§ **Problem to work on**:
Would you return, word for word, the lines of the data below from the line with "4. Bank 5 in" through the line with "5. Banks 0-3", and no others?

§ **Records provided**:
_ _ _ _ _

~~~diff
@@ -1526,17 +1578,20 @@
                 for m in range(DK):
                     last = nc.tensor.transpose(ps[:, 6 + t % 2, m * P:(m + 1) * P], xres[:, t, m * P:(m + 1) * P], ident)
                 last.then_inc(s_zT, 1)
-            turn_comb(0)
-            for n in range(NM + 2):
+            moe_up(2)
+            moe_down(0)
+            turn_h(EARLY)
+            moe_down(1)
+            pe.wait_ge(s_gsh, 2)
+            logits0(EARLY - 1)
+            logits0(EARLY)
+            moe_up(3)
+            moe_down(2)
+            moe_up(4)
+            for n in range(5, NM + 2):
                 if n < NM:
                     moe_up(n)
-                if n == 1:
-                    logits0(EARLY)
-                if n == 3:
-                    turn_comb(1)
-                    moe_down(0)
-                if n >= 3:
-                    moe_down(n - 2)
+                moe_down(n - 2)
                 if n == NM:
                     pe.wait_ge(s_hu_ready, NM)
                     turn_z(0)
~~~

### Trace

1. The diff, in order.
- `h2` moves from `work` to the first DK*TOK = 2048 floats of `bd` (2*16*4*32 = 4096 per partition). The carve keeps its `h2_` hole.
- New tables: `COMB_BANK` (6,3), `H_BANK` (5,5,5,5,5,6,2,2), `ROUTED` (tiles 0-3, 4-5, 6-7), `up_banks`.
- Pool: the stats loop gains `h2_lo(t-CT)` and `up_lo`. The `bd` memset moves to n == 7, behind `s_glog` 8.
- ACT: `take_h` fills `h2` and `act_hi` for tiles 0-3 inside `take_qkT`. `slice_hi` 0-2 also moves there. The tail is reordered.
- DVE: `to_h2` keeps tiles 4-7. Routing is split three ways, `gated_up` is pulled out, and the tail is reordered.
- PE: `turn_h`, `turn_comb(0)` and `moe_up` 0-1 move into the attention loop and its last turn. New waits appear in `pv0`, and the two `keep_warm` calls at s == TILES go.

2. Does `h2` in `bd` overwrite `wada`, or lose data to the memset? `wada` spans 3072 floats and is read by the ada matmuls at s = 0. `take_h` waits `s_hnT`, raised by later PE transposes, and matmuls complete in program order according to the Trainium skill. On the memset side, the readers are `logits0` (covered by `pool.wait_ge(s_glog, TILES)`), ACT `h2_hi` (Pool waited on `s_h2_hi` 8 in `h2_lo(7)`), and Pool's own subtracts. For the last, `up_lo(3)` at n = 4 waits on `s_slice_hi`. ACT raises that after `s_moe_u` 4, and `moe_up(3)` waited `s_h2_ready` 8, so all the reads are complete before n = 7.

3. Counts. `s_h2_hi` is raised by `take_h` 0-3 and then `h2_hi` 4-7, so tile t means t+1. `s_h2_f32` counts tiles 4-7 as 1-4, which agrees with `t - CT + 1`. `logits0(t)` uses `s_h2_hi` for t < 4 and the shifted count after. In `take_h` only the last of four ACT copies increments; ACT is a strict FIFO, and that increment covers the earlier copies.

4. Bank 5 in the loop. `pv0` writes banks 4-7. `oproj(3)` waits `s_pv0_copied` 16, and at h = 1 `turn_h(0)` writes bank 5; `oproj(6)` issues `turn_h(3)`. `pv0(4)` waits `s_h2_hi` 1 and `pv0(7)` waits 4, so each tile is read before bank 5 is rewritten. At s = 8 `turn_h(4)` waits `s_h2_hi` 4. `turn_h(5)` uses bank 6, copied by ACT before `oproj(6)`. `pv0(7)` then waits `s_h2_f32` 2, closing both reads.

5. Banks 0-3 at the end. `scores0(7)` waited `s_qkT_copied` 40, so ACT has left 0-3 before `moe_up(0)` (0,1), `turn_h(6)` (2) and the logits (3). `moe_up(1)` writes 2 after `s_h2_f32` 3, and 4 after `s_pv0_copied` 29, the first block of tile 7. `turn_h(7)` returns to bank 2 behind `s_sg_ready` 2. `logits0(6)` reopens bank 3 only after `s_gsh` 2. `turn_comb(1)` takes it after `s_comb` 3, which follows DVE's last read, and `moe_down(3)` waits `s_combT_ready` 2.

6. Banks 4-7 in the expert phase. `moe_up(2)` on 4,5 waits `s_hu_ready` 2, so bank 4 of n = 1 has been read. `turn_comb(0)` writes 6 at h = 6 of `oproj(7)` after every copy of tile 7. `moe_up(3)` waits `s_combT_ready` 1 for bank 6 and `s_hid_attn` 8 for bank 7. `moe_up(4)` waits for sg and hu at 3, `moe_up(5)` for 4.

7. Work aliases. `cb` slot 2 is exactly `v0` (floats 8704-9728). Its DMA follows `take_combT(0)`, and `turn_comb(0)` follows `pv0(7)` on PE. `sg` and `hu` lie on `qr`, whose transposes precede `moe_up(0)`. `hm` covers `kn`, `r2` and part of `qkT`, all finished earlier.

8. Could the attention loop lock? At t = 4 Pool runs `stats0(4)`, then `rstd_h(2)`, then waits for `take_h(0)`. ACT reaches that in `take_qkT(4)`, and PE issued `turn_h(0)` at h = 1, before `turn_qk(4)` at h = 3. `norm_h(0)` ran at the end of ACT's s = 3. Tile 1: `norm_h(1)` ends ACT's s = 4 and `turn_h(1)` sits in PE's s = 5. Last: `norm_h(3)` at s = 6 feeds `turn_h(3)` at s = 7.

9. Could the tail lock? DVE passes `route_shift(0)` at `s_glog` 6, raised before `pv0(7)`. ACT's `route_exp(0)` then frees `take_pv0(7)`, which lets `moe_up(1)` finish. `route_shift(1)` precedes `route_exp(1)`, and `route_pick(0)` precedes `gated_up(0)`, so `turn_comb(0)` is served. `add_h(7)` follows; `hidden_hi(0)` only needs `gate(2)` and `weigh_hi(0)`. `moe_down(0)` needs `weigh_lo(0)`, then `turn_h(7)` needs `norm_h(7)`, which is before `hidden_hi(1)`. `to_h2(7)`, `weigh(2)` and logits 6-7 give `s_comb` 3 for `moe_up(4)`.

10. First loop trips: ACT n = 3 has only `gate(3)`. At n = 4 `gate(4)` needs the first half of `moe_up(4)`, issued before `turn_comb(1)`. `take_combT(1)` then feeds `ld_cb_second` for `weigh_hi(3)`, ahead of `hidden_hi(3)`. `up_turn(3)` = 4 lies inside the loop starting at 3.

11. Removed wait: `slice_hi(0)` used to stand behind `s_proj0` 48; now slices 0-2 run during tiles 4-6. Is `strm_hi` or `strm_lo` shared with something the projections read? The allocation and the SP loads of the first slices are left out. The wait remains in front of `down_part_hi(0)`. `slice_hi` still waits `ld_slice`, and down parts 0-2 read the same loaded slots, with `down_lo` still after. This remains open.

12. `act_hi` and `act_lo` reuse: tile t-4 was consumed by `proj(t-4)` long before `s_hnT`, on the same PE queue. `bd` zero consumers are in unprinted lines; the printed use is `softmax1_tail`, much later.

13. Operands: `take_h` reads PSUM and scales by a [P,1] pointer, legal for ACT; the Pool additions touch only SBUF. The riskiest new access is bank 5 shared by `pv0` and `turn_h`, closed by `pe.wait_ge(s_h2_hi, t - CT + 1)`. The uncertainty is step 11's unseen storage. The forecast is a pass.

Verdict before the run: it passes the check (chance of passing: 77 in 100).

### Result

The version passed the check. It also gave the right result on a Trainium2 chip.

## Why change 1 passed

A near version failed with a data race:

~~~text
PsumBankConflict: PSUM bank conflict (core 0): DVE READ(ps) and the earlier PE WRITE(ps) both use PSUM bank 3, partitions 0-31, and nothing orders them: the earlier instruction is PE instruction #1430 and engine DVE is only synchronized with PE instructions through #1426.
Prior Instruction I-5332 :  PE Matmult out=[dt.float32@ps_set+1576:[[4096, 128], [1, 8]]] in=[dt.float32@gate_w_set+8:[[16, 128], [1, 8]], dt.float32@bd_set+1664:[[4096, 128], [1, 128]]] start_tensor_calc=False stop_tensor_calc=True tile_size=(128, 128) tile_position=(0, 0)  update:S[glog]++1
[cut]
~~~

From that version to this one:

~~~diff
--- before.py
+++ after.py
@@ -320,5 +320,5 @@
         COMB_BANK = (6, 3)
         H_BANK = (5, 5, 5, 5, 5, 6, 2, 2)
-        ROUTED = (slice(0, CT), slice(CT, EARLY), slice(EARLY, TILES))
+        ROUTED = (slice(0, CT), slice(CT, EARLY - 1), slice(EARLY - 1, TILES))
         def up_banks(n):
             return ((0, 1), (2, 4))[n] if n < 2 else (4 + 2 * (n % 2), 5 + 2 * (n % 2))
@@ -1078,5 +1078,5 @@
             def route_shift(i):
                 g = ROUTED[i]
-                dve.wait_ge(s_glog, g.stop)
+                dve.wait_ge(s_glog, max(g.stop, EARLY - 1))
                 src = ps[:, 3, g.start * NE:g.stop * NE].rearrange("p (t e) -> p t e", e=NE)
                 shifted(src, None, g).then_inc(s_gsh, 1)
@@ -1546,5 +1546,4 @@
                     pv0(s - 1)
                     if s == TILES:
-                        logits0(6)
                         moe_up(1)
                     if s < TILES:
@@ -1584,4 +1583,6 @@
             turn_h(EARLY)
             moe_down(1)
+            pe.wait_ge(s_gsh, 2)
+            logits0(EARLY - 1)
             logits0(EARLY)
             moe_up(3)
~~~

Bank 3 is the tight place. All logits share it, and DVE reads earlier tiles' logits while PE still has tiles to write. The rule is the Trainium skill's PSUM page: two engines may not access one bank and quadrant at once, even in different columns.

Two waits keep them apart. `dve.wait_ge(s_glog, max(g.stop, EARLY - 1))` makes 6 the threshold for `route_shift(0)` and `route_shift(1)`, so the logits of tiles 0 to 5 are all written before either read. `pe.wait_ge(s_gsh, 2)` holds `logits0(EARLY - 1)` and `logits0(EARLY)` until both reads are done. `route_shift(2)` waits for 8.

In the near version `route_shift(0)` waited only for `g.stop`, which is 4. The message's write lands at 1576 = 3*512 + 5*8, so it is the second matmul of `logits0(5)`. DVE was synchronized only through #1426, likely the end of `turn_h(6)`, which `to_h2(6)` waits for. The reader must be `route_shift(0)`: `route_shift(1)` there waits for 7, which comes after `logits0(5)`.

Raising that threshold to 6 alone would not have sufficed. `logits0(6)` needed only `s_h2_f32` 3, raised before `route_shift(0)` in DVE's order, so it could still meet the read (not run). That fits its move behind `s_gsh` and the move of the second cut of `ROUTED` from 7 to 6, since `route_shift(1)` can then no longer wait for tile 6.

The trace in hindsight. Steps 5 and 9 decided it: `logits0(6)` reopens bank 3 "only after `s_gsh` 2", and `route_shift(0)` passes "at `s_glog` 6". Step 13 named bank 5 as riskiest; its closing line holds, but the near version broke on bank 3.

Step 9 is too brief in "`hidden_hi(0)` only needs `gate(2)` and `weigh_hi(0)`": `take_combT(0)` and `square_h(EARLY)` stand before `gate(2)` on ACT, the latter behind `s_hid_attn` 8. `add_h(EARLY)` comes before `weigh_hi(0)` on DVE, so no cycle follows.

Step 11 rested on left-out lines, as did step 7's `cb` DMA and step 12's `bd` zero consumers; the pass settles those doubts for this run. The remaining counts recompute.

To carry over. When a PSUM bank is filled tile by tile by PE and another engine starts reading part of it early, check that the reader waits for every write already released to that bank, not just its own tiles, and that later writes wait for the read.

_ _ _ _ _

§ **Problem solution**:
4. Bank 5 in the loop. `pv0` writes banks 4-7. `oproj(3)` waits `s_pv0_copied` 16, and at h = 1 `turn_h(0)` writes bank 5; `oproj(6)` issues `turn_h(3)`. `pv0(4)` waits `s_h2_hi` 1 and `pv0(7)` waits 4, so each tile is read before bank 5 is rewritten. At s = 8 `turn_h(4)` waits `s_h2_hi` 4. `turn_h(5)` uses bank 6, copied by ACT before `oproj(6)`. `pv0(7)` then waits `s_h2_f32` 2, closing both reads.

5. Banks 0-3 at the end. `scores0(7)` waited `s_qkT_copied` 40, so ACT has left 0-3 before `moe_up(0)` (0,1), `turn_h(6)` (2) and the logits (3). `moe_up(1)` writes 2 after `s_h2_f32` 3, and 4 after `s_pv0_copied` 29, the first block of tile 7. `turn_h(7)` returns to bank 2 behind `s_sg_ready` 2. `logits0(6)` reopens bank 3 only after `s_gsh` 2. `turn_comb(1)` takes it after `s_comb` 3, which follows DVE's last read, and `moe_down(3)` waits `s_combT_ready` 2.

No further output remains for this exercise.